Before the conference began, Sullivan and committee chairman US Senator John McCain issued a joint statement urging that the US military continue to fly, sail and operate wherever international law allows.
“This includes regularly challenging China’s excessive maritime claims and maintaining a persistent presence of surface combatants and rotational aviation assets inside the first island chain,” they said. “Moreover, the US government must clearly communicate our interests in the South China Sea, including the prevention of reclamation and militarization at strategic locations like Scarborough Shoal [Huangyan Island, 黃岩島] that would alter the status quo and potentially destabilize the region.”

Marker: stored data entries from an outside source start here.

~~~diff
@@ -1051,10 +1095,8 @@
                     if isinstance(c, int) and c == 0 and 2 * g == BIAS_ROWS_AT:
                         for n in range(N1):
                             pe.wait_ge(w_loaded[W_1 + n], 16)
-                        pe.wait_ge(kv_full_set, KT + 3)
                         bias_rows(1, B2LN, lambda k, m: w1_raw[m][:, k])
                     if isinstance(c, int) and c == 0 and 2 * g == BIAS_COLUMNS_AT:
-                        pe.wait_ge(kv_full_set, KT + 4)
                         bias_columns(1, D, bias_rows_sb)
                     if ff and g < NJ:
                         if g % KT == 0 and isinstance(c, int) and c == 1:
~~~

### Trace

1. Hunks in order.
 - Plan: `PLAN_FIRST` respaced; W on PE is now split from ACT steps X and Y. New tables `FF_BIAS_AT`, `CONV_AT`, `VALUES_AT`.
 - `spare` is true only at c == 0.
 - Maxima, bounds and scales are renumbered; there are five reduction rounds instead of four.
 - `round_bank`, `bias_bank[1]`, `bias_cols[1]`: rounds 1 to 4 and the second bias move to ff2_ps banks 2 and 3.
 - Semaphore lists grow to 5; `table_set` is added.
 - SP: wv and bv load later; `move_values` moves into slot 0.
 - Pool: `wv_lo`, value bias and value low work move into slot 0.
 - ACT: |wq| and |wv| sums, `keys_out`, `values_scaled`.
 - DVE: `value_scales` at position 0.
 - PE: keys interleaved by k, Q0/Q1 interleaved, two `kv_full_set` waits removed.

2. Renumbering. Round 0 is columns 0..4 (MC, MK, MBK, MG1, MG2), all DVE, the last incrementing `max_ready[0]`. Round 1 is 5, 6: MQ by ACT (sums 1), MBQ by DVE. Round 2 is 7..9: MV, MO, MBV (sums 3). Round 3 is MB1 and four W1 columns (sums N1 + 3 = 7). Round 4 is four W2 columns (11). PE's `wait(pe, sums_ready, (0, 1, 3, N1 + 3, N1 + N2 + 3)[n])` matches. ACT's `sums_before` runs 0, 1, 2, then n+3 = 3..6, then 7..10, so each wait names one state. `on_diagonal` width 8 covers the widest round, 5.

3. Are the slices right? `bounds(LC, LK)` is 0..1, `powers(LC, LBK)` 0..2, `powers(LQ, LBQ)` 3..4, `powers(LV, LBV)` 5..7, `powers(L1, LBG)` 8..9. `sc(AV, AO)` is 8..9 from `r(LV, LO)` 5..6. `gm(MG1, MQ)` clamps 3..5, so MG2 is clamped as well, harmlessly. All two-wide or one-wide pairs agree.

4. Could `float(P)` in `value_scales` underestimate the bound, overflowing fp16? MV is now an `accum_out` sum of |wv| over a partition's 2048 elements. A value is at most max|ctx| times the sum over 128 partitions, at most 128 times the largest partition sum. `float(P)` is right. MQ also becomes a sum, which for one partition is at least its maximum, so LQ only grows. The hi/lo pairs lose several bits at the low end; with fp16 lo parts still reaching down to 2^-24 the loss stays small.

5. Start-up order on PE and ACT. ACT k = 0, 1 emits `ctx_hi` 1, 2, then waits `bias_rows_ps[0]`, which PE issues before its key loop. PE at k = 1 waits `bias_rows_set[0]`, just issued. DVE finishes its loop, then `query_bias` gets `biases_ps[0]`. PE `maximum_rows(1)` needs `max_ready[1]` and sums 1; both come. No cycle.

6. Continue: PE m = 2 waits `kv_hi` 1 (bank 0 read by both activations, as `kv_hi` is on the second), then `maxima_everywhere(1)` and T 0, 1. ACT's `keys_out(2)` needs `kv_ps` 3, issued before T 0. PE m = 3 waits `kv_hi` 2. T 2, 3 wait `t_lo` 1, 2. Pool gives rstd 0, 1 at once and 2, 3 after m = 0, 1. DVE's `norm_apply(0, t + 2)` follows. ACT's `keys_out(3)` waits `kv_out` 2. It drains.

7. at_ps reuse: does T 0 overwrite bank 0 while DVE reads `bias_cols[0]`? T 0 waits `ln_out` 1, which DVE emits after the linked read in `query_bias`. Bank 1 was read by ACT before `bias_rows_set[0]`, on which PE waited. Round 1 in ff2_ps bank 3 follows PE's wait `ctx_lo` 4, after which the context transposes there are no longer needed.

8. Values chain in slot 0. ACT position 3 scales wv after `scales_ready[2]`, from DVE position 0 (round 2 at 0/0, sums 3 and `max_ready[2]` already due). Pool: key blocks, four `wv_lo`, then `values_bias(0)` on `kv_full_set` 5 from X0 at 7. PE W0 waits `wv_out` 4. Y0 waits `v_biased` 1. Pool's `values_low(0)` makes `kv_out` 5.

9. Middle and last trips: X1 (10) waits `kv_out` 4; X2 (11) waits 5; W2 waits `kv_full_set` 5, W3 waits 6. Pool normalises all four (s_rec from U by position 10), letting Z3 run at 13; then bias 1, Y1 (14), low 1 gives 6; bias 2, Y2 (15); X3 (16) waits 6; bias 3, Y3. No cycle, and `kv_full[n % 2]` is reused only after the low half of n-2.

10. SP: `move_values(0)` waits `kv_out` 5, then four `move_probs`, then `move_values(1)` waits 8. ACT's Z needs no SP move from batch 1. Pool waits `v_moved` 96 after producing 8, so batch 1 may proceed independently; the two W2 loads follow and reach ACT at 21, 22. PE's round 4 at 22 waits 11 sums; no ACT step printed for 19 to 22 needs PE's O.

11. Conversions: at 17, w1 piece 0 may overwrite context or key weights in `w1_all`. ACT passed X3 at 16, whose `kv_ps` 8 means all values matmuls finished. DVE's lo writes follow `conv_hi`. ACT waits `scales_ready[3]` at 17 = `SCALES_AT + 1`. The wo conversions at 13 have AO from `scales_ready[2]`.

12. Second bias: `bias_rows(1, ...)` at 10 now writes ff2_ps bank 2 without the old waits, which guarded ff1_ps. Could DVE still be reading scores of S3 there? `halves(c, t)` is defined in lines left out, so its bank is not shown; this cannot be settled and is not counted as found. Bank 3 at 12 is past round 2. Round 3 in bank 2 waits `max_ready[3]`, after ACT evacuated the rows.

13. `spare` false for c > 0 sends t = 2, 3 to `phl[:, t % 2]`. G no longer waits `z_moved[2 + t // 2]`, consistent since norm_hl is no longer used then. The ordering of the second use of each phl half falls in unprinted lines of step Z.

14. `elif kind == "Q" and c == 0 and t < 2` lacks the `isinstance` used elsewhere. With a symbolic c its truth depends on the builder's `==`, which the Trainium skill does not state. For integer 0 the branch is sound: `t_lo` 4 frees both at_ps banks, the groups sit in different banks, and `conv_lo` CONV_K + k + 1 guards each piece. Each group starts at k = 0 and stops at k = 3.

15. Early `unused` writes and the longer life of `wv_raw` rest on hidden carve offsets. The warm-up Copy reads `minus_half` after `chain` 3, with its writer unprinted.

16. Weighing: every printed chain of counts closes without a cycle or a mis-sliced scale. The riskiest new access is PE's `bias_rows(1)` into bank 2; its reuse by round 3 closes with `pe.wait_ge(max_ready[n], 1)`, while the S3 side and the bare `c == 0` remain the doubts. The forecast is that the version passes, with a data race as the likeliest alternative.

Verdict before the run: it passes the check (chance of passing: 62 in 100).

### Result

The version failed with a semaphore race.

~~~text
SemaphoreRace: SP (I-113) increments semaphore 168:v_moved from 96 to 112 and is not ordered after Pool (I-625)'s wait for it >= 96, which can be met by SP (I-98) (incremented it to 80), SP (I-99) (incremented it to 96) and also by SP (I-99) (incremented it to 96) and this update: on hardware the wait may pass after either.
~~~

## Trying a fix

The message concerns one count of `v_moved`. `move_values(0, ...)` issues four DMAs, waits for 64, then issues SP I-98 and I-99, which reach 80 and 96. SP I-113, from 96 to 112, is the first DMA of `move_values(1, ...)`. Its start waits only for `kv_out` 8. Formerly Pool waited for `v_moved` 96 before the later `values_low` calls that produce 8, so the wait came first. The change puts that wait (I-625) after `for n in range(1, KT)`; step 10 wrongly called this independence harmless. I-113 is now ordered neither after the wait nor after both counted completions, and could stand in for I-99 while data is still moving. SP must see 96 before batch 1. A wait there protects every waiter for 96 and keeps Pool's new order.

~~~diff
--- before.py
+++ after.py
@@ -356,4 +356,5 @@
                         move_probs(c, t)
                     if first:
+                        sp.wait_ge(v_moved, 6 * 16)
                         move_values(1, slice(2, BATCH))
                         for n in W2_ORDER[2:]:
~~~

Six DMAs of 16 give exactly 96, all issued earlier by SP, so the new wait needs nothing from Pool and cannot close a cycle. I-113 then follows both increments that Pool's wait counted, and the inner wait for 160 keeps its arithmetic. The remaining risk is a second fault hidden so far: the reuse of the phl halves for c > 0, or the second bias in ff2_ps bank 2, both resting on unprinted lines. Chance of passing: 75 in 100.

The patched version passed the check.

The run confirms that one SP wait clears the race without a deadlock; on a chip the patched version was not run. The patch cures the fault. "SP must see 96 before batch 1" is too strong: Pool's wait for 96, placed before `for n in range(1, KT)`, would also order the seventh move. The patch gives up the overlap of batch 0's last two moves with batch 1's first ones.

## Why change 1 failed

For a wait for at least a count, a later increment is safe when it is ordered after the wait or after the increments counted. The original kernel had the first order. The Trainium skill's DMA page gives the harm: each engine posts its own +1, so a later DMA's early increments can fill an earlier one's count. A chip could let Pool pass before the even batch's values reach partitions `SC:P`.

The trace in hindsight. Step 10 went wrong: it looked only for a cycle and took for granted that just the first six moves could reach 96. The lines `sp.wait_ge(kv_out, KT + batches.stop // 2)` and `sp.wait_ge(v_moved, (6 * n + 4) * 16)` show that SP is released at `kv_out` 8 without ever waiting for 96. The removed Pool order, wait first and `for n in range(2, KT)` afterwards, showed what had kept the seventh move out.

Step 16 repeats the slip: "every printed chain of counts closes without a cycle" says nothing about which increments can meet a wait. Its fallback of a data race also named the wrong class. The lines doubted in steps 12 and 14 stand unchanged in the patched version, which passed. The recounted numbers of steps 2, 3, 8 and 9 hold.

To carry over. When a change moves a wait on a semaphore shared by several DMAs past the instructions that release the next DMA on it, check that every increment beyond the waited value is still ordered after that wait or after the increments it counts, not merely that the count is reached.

Taiwan also claims this feature.
Sullivan said there were “disturbing signs” that China had chosen to employ a policy of intimidation and coercion toward its neighbors.
“But there should be no mistake that the US will stand by its alliance commitments and the preservation of an open and rules-based order in the Asia Pacific,” he said.
The State Department said in a formal statement that the decision by the tribunal in the Philippines-China arbitration was final and legally binding and urged all claimants to avoid provocative statements or actions.
The statement was reinforced by US National Security Council Senior Director for Asian Affairs Daniel Kritenbrink, who told the conference that the US would need time to study the “precise implications” of the tribunal’s ruling.
However, the US is not prepared to accept the emergence of a different set of rules in the South China Sea relative to the rest of the world, he said.
“We are regularly exercising our own military capacity in the South China Sea,” he said. “It is a fact that our forces and China’s are operating within closer proximity of each other with increasing frequency... We recognize that this raises the risks of incidents and so does Beijing.”